About the Celesio Group
Celesio is a leading international wholesale and retail company and provider of logistics and services to the pharmaceutical and healthcare sectors. The proactive and preventive approach ensures that patients receive the products and support that they require for optimum care. With 39,000 employees, Celesio operates in 14 countries around the world. Every day, the group serves over 2 million customers – at about 2,200 pharmacies of its own and over 4,300 participants in brand partnership schemes. With 133 wholesale branches, Celesio supplies 65,000 pharmacies and hospitals every day with up to 130,000 pharmaceutical products. The services benefit a patient pool of about 15 million per day.

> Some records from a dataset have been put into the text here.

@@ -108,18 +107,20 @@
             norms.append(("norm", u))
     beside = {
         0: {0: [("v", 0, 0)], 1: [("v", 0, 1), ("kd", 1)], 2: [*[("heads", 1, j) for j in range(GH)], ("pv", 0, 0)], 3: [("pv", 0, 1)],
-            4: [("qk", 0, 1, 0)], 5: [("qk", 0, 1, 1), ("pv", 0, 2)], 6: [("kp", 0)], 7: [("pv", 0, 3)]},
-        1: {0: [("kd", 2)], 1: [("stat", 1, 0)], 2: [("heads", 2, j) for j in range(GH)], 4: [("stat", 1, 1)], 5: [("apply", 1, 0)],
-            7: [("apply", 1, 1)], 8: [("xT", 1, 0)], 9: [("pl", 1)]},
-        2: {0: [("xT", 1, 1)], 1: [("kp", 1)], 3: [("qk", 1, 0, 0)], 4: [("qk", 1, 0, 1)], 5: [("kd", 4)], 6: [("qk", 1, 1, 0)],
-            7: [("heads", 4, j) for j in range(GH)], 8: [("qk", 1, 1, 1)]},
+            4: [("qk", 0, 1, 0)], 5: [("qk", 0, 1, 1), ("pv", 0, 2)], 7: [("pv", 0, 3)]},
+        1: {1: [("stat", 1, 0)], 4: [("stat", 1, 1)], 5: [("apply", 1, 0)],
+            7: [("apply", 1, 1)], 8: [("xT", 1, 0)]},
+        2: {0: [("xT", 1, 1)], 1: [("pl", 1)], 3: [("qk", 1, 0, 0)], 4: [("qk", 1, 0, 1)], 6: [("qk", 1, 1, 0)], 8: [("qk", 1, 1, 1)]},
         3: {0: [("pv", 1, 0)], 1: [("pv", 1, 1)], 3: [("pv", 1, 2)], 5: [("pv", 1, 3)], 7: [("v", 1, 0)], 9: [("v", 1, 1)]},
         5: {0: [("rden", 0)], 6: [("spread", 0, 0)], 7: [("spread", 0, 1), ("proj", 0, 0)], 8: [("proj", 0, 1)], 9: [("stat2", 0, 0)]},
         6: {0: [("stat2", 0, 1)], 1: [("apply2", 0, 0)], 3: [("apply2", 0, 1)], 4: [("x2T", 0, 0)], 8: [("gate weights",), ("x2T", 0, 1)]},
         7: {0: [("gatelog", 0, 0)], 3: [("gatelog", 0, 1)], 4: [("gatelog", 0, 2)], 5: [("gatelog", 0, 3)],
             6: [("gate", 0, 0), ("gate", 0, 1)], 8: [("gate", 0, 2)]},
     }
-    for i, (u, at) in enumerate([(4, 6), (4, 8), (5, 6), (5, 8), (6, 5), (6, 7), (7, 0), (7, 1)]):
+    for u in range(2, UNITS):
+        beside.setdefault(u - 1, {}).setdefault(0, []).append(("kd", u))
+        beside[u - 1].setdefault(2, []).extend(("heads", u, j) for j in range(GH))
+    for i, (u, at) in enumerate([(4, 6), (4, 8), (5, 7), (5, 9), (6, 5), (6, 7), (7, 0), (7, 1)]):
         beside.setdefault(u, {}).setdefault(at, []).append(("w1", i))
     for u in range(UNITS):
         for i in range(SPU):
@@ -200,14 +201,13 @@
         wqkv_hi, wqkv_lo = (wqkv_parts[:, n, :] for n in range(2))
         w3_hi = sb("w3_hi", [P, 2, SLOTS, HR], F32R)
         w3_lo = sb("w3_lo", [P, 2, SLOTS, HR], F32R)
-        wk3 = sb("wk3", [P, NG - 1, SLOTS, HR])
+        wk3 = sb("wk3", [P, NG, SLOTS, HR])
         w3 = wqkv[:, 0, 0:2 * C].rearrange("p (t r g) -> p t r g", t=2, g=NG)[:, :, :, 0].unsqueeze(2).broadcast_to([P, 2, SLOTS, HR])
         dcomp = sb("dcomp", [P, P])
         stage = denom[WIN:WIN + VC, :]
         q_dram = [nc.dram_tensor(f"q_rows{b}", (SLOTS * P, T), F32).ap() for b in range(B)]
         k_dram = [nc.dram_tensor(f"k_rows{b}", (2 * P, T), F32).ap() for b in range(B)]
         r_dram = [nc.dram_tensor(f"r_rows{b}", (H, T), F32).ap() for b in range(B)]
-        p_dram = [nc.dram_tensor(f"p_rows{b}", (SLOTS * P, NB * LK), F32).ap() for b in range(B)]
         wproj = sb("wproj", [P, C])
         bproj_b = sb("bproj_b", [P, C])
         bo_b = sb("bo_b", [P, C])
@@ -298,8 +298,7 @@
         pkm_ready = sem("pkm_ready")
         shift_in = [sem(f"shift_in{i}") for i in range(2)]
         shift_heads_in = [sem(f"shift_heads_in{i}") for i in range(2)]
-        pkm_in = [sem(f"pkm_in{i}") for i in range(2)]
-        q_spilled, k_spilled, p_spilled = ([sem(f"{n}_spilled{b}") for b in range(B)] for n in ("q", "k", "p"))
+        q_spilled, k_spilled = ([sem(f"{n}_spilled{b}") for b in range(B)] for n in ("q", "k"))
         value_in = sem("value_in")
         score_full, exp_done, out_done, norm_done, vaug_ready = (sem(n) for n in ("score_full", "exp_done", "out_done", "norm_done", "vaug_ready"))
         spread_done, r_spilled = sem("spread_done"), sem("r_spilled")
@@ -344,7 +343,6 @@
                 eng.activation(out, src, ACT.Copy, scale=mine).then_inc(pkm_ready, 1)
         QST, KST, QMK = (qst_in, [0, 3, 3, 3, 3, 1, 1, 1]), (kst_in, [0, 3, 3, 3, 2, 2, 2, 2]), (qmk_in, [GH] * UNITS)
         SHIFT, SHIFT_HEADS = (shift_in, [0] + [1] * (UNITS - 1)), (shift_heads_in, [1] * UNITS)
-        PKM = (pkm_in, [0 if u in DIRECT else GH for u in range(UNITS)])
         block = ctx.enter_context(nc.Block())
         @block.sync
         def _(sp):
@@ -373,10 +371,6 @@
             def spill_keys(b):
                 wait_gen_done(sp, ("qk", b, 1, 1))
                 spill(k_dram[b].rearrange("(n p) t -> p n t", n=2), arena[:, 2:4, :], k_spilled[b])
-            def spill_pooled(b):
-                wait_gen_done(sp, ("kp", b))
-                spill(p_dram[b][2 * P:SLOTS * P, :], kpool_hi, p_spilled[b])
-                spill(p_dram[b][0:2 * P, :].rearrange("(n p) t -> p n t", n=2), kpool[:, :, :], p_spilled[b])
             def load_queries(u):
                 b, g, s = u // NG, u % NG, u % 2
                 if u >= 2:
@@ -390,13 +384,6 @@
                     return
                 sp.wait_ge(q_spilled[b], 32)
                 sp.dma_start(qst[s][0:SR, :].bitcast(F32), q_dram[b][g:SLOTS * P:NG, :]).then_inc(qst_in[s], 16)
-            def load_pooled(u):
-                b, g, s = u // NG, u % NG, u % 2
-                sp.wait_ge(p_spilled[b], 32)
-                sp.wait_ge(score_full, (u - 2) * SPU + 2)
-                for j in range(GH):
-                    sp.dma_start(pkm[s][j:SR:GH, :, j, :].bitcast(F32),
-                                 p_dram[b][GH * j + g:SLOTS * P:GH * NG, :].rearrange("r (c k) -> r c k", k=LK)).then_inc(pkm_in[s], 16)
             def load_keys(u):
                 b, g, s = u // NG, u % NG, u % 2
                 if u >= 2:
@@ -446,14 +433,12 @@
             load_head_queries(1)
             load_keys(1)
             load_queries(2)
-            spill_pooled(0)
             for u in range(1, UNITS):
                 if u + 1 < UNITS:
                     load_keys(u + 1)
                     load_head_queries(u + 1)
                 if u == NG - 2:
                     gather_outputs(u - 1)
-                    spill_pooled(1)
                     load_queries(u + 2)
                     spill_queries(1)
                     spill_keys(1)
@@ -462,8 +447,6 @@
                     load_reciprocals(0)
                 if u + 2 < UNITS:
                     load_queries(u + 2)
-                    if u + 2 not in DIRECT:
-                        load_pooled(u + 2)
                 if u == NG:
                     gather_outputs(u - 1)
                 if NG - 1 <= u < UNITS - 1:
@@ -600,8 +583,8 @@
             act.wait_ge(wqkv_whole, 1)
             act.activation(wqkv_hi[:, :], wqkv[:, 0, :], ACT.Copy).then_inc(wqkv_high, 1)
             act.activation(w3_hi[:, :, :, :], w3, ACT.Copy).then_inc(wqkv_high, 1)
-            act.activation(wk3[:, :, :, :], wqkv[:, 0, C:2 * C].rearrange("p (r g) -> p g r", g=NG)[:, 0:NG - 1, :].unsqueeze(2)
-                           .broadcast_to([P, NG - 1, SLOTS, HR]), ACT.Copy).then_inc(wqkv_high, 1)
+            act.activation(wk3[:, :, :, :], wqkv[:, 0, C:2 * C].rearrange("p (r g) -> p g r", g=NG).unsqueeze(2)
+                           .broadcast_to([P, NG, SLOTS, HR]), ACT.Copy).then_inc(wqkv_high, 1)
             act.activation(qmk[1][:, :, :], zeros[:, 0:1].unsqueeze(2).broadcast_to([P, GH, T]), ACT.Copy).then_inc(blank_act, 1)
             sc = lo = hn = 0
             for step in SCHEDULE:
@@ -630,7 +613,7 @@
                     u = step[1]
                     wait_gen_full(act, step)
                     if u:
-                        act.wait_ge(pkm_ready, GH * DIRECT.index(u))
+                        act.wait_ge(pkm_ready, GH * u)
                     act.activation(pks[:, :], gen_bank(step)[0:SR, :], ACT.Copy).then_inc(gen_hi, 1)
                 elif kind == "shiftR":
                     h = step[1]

This press release includes “forward-looking statements” within the meaning of Section 27A of the U.S. Securities Act of 1933 and Section 21E of the U.S. Securities Exchange Act of 1934, as amended, that are subject to risks and uncertainties and other factors. All statements other than statements of historical fact are statements that could be deemed forward-looking statements. These statements do not represent facts and may be characterized by words such as “expect”, “believe”, “estimate”, “intend”, “aim”, “assume” or similar expressions. Such statements express the intentions, opinions, or current expectations of McKesson, and Celesio with respect to possible future events, e.g., regarding annual synergies or future financial results of McKesson or Celesio. Such forward-looking statements are based on current plans, estimates and forecasts which McKesson and Celesio have made to the best of their knowledge, but which do not claim to be correct in the future. Forward-looking statements are subject to risks and uncertainties that are difficult to predict and generally cannot be influenced by McKesson or Celesio. The forward-looking statements contained in this press release could turn out to be incorrect and/or future events and developments could considerably deviate from the forward-looking statements contained in this press release. Subject to compliance with applicable law and regulations, neither McKesson nor McKesson Deutschland GmbH & Co. KGaA intend to update these forward-looking statements or to undertake any obligation to do so.